**THE PROBLEM**
Please return every line of the records that contains the word "False".

**EXCERPTED DATA**
● ● ●
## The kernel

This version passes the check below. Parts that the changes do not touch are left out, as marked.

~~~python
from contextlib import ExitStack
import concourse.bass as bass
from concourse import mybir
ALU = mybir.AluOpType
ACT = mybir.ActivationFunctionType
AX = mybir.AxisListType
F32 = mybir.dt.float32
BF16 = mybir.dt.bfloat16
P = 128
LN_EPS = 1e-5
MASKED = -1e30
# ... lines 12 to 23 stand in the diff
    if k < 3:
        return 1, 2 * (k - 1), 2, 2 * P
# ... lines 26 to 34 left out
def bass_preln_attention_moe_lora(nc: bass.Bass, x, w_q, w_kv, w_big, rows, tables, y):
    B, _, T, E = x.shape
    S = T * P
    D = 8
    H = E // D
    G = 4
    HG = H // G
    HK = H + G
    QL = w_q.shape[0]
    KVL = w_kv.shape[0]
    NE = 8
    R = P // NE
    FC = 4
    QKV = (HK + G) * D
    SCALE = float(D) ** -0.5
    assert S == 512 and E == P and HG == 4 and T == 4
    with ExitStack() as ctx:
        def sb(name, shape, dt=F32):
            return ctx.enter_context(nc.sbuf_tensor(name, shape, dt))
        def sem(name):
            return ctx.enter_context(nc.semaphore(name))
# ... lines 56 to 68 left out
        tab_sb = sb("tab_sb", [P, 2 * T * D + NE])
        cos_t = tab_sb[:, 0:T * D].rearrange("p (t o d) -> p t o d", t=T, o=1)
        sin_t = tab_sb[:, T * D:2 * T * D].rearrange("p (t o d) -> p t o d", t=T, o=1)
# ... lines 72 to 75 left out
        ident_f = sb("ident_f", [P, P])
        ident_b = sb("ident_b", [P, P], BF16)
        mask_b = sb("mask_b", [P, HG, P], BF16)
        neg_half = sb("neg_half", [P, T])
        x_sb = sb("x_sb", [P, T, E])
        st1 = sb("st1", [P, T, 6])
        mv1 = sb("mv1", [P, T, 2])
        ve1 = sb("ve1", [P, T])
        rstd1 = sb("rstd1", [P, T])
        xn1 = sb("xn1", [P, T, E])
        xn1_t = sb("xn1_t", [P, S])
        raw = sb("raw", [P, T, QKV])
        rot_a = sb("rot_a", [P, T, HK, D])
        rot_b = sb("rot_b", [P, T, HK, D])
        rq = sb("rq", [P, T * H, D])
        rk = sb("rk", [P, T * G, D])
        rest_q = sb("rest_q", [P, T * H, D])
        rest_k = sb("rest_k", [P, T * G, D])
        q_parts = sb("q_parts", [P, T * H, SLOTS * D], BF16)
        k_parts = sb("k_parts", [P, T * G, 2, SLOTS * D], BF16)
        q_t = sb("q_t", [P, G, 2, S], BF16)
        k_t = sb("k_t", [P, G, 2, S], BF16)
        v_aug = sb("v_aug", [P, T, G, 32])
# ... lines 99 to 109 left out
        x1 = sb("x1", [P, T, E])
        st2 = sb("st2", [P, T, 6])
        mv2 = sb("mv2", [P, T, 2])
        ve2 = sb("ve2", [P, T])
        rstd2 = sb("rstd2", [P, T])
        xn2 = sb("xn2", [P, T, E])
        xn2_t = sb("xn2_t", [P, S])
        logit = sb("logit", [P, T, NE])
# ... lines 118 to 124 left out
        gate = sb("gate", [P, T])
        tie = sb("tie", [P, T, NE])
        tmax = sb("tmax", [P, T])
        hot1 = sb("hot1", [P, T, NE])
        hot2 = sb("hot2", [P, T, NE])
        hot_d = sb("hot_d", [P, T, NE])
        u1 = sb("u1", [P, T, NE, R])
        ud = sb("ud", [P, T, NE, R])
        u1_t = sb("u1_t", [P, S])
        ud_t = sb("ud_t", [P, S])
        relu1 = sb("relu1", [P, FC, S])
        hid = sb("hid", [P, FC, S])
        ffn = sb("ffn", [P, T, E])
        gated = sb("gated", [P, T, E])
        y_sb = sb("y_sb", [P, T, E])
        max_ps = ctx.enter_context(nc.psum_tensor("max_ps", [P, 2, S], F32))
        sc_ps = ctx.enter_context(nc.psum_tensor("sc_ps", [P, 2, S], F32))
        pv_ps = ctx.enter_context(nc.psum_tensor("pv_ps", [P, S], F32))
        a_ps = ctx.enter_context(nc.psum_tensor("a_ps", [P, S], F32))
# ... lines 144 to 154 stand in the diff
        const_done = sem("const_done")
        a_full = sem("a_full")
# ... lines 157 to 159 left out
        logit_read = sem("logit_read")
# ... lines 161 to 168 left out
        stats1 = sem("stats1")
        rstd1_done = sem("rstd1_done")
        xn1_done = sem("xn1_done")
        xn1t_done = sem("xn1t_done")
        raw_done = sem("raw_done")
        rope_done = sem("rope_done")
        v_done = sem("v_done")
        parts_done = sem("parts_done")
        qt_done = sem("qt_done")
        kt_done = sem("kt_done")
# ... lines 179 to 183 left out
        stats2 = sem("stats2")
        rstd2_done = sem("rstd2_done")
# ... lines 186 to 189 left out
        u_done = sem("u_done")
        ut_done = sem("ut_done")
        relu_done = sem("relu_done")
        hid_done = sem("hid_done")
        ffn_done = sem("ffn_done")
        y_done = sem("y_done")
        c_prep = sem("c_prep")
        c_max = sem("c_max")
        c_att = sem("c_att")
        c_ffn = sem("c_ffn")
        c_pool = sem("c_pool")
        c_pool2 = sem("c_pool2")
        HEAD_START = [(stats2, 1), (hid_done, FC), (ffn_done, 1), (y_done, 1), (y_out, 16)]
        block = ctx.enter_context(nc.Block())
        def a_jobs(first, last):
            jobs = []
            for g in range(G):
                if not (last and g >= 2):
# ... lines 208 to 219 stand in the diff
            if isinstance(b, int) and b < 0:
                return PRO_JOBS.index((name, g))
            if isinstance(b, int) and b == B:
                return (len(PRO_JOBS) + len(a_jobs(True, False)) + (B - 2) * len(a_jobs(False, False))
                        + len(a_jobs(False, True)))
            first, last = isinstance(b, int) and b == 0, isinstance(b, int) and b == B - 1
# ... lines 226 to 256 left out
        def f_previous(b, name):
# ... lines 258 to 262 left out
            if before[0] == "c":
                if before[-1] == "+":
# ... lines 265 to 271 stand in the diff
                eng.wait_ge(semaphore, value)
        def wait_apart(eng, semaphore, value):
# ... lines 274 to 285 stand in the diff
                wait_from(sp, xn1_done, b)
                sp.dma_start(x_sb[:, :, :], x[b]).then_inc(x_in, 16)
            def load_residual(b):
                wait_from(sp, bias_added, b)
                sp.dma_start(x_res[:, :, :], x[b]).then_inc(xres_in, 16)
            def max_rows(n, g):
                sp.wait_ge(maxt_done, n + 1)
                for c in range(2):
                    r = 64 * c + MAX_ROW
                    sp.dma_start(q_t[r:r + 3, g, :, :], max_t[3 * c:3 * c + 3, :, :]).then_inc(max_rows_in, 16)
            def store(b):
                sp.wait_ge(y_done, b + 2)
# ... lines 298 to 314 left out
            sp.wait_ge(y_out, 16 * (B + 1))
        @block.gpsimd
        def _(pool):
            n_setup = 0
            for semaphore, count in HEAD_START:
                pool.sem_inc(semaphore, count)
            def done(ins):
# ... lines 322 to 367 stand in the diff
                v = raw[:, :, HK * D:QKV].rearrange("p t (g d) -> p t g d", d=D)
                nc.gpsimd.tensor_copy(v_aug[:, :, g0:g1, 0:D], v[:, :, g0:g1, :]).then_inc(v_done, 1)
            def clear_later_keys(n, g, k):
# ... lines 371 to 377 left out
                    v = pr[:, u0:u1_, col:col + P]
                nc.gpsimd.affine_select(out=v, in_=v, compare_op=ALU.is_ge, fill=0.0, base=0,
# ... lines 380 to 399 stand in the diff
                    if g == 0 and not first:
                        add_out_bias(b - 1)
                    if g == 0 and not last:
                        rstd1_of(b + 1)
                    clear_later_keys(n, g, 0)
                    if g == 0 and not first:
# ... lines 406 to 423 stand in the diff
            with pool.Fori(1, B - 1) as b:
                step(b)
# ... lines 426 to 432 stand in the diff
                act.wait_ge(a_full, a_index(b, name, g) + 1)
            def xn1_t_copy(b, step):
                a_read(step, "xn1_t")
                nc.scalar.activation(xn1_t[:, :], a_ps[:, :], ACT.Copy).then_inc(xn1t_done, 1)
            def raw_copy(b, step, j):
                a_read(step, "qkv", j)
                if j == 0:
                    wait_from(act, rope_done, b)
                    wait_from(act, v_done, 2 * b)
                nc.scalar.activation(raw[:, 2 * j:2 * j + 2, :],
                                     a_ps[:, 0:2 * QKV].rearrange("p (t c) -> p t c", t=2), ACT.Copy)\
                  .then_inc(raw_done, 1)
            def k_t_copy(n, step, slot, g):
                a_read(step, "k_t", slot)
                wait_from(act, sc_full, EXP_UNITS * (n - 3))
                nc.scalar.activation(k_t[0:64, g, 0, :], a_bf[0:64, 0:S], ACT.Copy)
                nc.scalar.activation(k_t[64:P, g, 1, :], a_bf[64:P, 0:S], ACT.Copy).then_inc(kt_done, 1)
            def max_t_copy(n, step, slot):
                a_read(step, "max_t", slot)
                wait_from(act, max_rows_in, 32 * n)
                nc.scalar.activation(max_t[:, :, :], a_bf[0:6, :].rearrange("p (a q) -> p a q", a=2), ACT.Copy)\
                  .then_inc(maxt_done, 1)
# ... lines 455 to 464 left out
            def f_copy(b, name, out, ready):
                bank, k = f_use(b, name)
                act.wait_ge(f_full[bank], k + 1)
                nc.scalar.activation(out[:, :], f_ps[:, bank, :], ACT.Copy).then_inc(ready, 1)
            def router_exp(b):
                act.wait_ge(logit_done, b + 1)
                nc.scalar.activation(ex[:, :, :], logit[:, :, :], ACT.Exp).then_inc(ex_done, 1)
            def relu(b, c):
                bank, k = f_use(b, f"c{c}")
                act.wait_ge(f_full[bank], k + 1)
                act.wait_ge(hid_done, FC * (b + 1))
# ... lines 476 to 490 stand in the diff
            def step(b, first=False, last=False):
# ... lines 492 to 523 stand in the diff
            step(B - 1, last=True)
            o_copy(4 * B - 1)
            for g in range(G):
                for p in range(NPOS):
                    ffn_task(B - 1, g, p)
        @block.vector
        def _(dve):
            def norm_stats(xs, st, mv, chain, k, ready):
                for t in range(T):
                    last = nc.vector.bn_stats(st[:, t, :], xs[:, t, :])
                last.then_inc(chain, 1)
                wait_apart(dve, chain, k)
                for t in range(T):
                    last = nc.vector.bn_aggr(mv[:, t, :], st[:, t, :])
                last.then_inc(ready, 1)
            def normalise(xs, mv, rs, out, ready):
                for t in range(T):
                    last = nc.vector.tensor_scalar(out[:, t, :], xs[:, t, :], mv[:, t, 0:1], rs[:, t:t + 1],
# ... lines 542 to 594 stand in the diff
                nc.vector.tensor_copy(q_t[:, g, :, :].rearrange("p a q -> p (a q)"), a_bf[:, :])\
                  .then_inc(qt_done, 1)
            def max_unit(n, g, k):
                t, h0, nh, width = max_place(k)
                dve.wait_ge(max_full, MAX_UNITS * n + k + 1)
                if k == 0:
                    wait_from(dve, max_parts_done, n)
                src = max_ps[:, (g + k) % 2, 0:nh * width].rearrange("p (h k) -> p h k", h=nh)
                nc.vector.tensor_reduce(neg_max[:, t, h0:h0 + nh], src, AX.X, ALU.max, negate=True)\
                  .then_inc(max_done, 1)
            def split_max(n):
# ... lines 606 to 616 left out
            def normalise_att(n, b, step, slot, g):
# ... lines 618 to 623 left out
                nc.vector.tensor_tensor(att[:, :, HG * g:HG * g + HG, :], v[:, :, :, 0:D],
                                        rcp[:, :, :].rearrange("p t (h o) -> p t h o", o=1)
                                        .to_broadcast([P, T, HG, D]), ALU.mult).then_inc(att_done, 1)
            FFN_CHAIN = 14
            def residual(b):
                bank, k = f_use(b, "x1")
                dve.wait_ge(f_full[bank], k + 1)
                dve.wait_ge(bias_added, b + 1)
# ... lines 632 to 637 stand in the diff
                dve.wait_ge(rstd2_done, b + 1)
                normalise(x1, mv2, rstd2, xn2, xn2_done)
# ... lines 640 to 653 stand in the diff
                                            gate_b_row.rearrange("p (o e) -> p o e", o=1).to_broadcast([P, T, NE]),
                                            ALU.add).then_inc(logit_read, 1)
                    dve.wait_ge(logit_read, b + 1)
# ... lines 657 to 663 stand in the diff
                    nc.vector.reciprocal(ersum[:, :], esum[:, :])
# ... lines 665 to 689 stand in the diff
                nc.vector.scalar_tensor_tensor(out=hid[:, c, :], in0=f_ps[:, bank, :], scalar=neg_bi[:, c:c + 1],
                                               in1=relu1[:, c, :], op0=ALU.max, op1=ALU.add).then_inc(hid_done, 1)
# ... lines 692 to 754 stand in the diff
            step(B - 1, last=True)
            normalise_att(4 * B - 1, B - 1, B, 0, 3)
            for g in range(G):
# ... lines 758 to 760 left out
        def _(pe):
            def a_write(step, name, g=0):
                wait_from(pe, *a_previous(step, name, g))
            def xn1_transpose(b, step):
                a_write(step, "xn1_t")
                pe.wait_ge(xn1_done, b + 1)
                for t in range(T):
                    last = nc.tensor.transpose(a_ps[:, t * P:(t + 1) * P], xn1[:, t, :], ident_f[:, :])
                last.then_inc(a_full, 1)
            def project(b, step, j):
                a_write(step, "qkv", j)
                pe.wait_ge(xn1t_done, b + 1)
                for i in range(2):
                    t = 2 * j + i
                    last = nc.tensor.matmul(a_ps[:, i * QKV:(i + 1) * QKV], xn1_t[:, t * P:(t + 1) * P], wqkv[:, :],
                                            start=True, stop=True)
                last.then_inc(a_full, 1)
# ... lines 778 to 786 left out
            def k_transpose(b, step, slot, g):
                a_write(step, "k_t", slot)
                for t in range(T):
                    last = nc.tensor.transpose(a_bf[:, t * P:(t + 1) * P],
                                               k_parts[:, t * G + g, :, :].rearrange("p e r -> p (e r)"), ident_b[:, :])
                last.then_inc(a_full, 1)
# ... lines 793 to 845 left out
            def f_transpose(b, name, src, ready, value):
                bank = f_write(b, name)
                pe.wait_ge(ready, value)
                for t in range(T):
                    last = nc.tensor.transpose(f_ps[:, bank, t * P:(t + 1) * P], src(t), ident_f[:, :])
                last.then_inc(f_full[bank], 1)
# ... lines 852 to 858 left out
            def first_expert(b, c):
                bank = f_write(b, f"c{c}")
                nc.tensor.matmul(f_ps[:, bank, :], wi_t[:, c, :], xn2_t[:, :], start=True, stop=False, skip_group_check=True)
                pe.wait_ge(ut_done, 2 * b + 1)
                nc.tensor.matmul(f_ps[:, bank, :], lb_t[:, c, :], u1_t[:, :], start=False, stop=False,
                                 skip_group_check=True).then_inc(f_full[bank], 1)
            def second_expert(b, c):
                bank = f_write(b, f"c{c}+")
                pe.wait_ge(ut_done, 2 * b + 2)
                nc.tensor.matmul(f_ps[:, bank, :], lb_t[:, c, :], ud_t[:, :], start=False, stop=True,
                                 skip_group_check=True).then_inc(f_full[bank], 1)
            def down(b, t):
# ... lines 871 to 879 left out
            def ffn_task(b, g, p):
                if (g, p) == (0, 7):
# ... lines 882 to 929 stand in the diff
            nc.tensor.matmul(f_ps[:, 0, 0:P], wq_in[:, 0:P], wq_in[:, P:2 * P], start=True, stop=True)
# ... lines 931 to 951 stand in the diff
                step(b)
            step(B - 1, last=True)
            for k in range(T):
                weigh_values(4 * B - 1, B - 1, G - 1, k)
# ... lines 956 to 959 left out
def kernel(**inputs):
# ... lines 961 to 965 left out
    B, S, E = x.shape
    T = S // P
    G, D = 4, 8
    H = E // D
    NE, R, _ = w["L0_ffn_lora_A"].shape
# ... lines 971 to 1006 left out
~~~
● ● ●
**RESPONSE**
                return (len(PRO_JOBS) + len(a_jobs(True, False)) + (B - 2) * len(a_jobs(False, False))
                        + len(a_jobs(False, True)))
            def step(b, first=False, last=False):
                nc.tensor.matmul(f_ps[:, bank, :], wi_t[:, c, :], xn2_t[:, :], start=True, stop=False, skip_group_check=True)
                nc.tensor.matmul(f_ps[:, bank, :], lb_t[:, c, :], u1_t[:, :], start=False, stop=False,
                nc.tensor.matmul(f_ps[:, bank, :], lb_t[:, c, :], ud_t[:, :], start=False, stop=True,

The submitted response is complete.